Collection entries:
== Segment start ==
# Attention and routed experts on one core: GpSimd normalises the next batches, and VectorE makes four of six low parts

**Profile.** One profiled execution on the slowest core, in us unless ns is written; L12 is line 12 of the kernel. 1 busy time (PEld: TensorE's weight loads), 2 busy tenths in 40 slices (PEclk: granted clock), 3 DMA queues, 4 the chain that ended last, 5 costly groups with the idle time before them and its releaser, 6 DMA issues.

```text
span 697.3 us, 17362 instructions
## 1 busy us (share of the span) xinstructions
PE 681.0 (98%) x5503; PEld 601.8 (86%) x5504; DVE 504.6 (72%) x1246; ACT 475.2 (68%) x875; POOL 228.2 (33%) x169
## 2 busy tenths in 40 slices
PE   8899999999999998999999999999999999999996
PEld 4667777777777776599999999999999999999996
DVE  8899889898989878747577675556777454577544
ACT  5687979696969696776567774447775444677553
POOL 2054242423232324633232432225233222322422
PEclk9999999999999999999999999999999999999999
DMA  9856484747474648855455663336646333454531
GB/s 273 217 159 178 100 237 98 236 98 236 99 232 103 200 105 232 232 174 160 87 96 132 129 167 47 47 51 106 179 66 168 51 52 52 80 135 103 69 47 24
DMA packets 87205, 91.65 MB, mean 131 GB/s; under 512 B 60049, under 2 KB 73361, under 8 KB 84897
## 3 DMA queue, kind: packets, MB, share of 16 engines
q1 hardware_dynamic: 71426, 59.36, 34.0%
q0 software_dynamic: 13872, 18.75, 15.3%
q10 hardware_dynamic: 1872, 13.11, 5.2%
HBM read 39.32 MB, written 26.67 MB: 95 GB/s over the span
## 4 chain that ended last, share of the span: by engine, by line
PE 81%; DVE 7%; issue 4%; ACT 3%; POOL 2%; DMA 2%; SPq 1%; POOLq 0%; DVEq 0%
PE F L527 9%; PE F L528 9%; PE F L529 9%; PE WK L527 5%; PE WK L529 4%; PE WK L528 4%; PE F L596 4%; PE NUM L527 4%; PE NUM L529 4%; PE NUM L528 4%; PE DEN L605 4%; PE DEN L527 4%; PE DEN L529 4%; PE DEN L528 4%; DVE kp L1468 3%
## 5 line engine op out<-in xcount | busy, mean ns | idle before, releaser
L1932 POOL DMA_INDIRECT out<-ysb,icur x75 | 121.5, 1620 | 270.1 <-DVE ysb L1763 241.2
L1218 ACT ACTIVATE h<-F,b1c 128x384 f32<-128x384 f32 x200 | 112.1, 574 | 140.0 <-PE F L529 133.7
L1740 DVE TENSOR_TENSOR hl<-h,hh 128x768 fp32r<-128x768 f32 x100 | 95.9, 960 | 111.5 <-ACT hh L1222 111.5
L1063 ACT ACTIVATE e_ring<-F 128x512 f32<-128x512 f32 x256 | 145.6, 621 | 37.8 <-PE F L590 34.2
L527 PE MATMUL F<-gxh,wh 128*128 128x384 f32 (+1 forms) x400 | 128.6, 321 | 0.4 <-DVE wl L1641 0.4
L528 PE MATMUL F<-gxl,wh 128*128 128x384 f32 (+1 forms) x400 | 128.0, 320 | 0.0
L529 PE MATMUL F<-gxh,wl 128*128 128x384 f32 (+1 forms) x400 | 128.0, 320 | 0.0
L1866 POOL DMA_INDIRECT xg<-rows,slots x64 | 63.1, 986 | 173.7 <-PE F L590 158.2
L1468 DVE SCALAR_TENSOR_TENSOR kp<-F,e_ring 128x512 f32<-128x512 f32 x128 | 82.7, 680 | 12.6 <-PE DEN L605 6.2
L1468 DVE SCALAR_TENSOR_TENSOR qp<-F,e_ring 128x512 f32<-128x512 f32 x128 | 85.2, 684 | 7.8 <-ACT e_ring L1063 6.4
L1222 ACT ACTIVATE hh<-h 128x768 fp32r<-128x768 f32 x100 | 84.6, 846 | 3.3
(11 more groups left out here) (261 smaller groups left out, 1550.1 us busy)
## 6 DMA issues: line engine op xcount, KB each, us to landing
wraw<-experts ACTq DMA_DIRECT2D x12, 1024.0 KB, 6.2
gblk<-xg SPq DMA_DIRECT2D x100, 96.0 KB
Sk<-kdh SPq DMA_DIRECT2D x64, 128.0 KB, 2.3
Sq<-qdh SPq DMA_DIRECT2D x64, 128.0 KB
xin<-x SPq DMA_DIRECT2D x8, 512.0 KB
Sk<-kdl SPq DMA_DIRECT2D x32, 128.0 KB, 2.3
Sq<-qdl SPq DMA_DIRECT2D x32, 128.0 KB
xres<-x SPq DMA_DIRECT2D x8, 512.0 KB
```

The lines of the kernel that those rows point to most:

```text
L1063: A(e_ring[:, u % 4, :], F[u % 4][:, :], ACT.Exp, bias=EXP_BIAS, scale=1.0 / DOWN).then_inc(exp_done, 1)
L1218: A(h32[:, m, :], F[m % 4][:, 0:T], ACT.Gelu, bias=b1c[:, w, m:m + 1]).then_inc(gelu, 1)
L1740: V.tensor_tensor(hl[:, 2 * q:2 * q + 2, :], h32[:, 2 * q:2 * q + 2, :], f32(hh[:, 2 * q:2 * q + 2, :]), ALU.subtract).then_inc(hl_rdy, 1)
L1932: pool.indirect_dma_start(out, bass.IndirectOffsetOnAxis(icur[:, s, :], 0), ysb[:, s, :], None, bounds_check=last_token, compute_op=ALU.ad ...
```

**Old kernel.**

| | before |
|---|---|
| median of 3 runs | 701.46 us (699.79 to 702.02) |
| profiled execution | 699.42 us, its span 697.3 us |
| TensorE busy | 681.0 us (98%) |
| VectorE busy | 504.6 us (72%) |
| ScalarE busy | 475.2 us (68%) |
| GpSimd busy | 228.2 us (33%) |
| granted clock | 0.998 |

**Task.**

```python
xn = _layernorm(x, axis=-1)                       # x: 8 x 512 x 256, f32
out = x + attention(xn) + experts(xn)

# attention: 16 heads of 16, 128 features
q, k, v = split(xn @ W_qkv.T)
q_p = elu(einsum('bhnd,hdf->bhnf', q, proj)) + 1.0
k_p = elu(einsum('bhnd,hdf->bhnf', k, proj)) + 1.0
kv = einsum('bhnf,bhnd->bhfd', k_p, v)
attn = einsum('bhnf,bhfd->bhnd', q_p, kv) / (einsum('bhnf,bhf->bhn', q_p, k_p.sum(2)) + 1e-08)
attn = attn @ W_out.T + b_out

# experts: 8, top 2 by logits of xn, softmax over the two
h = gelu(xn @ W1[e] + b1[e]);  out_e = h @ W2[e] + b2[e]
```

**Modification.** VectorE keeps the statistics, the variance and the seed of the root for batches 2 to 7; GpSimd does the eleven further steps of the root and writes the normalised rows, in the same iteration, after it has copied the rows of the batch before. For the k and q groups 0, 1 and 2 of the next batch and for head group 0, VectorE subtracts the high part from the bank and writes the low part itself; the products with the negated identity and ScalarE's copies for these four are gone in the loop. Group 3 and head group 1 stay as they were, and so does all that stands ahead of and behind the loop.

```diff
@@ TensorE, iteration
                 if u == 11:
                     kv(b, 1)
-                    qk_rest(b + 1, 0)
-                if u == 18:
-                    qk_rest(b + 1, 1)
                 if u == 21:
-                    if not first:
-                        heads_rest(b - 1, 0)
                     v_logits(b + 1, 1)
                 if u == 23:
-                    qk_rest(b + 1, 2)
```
== Segment end ==
» **Problem to solve**
Give back all the data exactly as it was written.

» **Task answer**
# Attention and routed experts on one core: GpSimd normalises the next batches, and VectorE makes four of six low parts

**Profile.** One profiled execution on the slowest core, in us unless ns is written; L12 is line 12 of the kernel. 1 busy time (PEld: TensorE's weight loads), 2 busy tenths in 40 slices (PEclk: granted clock), 3 DMA queues, 4 the chain that ended last, 5 costly groups with the idle time before them and its releaser, 6 DMA issues.

```text
span 697.3 us, 17362 instructions
## 1 busy us (share of the span) xinstructions
PE 681.0 (98%) x5503; PEld 601.8 (86%) x5504; DVE 504.6 (72%) x1246; ACT 475.2 (68%) x875; POOL 228.2 (33%) x169
## 2 busy tenths in 40 slices
PE   8899999999999998999999999999999999999996
PEld 4667777777777776599999999999999999999996
DVE  8899889898989878747577675556777454577544
ACT  5687979696969696776567774447775444677553
POOL 2054242423232324633232432225233222322422
PEclk9999999999999999999999999999999999999999
DMA  9856484747474648855455663336646333454531
GB/s 273 217 159 178 100 237 98 236 98 236 99 232 103 200 105 232 232 174 160 87 96 132 129 167 47 47 51 106 179 66 168 51 52 52 80 135 103 69 47 24
DMA packets 87205, 91.65 MB, mean 131 GB/s; under 512 B 60049, under 2 KB 73361, under 8 KB 84897
## 3 DMA queue, kind: packets, MB, share of 16 engines
q1 hardware_dynamic: 71426, 59.36, 34.0%
q0 software_dynamic: 13872, 18.75, 15.3%
q10 hardware_dynamic: 1872, 13.11, 5.2%
HBM read 39.32 MB, written 26.67 MB: 95 GB/s over the span
## 4 chain that ended last, share of the span: by engine, by line
PE 81%; DVE 7%; issue 4%; ACT 3%; POOL 2%; DMA 2%; SPq 1%; POOLq 0%; DVEq 0%
PE F L527 9%; PE F L528 9%; PE F L529 9%; PE WK L527 5%; PE WK L529 4%; PE WK L528 4%; PE F L596 4%; PE NUM L527 4%; PE NUM L529 4%; PE NUM L528 4%; PE DEN L605 4%; PE DEN L527 4%; PE DEN L529 4%; PE DEN L528 4%; DVE kp L1468 3%
## 5 line engine op out<-in xcount | busy, mean ns | idle before, releaser
L1932 POOL DMA_INDIRECT out<-ysb,icur x75 | 121.5, 1620 | 270.1 <-DVE ysb L1763 241.2
L1218 ACT ACTIVATE h<-F,b1c 128x384 f32<-128x384 f32 x200 | 112.1, 574 | 140.0 <-PE F L529 133.7
L1740 DVE TENSOR_TENSOR hl<-h,hh 128x768 fp32r<-128x768 f32 x100 | 95.9, 960 | 111.5 <-ACT hh L1222 111.5
L1063 ACT ACTIVATE e_ring<-F 128x512 f32<-128x512 f32 x256 | 145.6, 621 | 37.8 <-PE F L590 34.2
L527 PE MATMUL F<-gxh,wh 128*128 128x384 f32 (+1 forms) x400 | 128.6, 321 | 0.4 <-DVE wl L1641 0.4
L528 PE MATMUL F<-gxl,wh 128*128 128x384 f32 (+1 forms) x400 | 128.0, 320 | 0.0
L529 PE MATMUL F<-gxh,wl 128*128 128x384 f32 (+1 forms) x400 | 128.0, 320 | 0.0
L1866 POOL DMA_INDIRECT xg<-rows,slots x64 | 63.1, 986 | 173.7 <-PE F L590 158.2
L1468 DVE SCALAR_TENSOR_TENSOR kp<-F,e_ring 128x512 f32<-128x512 f32 x128 | 82.7, 680 | 12.6 <-PE DEN L605 6.2
L1468 DVE SCALAR_TENSOR_TENSOR qp<-F,e_ring 128x512 f32<-128x512 f32 x128 | 85.2, 684 | 7.8 <-ACT e_ring L1063 6.4
L1222 ACT ACTIVATE hh<-h 128x768 fp32r<-128x768 f32 x100 | 84.6, 846 | 3.3
(11 more groups left out here) (261 smaller groups left out, 1550.1 us busy)
## 6 DMA issues: line engine op xcount, KB each, us to landing
wraw<-experts ACTq DMA_DIRECT2D x12, 1024.0 KB, 6.2
gblk<-xg SPq DMA_DIRECT2D x100, 96.0 KB
Sk<-kdh SPq DMA_DIRECT2D x64, 128.0 KB, 2.3
Sq<-qdh SPq DMA_DIRECT2D x64, 128.0 KB
xin<-x SPq DMA_DIRECT2D x8, 512.0 KB
Sk<-kdl SPq DMA_DIRECT2D x32, 128.0 KB, 2.3
Sq<-qdl SPq DMA_DIRECT2D x32, 128.0 KB
xres<-x SPq DMA_DIRECT2D x8, 512.0 KB
```

The lines of the kernel that those rows point to most:

```text
L1063: A(e_ring[:, u % 4, :], F[u % 4][:, :], ACT.Exp, bias=EXP_BIAS, scale=1.0 / DOWN).then_inc(exp_done, 1)
L1218: A(h32[:, m, :], F[m % 4][:, 0:T], ACT.Gelu, bias=b1c[:, w, m:m + 1]).then_inc(gelu, 1)
L1740: V.tensor_tensor(hl[:, 2 * q:2 * q + 2, :], h32[:, 2 * q:2 * q + 2, :], f32(hh[:, 2 * q:2 * q + 2, :]), ALU.subtract).then_inc(hl_rdy, 1)
L1932: pool.indirect_dma_start(out, bass.IndirectOffsetOnAxis(icur[:, s, :], 0), ysb[:, s, :], None, bounds_check=last_token, compute_op=ALU.ad ...
```

**Old kernel.**

| | before |
|---|---|
| median of 3 runs | 701.46 us (699.79 to 702.02) |
| profiled execution | 699.42 us, its span 697.3 us |
| TensorE busy | 681.0 us (98%) |
| VectorE busy | 504.6 us (72%) |
| ScalarE busy | 475.2 us (68%) |
| GpSimd busy | 228.2 us (33%) |
| granted clock | 0.998 |

**Task.**

```python
xn = _layernorm(x, axis=-1)                       # x: 8 x 512 x 256, f32
out = x + attention(xn) + experts(xn)

# attention: 16 heads of 16, 128 features
q, k, v = split(xn @ W_qkv.T)
q_p = elu(einsum('bhnd,hdf->bhnf', q, proj)) + 1.0
k_p = elu(einsum('bhnd,hdf->bhnf', k, proj)) + 1.0
kv = einsum('bhnf,bhnd->bhfd', k_p, v)
attn = einsum('bhnf,bhfd->bhnd', q_p, kv) / (einsum('bhnf,bhf->bhn', q_p, k_p.sum(2)) + 1e-08)
attn = attn @ W_out.T + b_out

# experts: 8, top 2 by logits of xn, softmax over the two
h = gelu(xn @ W1[e] + b1[e]);  out_e = h @ W2[e] + b2[e]
```

**Modification.** VectorE keeps the statistics, the variance and the seed of the root for batches 2 to 7; GpSimd does the eleven further steps of the root and writes the normalised rows, in the same iteration, after it has copied the rows of the batch before. For the k and q groups 0, 1 and 2 of the next batch and for head group 0, VectorE subtracts the high part from the bank and writes the low part itself; the products with the negated identity and ScalarE's copies for these four are gone in the loop. Group 3 and head group 1 stay as they were, and so does all that stands ahead of and behind the loop.

```diff
@@ TensorE, iteration
                 if u == 11:
                     kv(b, 1)
-                    qk_rest(b + 1, 0)
-                if u == 18:
-                    qk_rest(b + 1, 1)
                 if u == 21:
-                    if not first:
-                        heads_rest(b - 1, 0)
                     v_logits(b + 1, 1)
                 if u == 23:
-                    qk_rest(b + 1, 2)
```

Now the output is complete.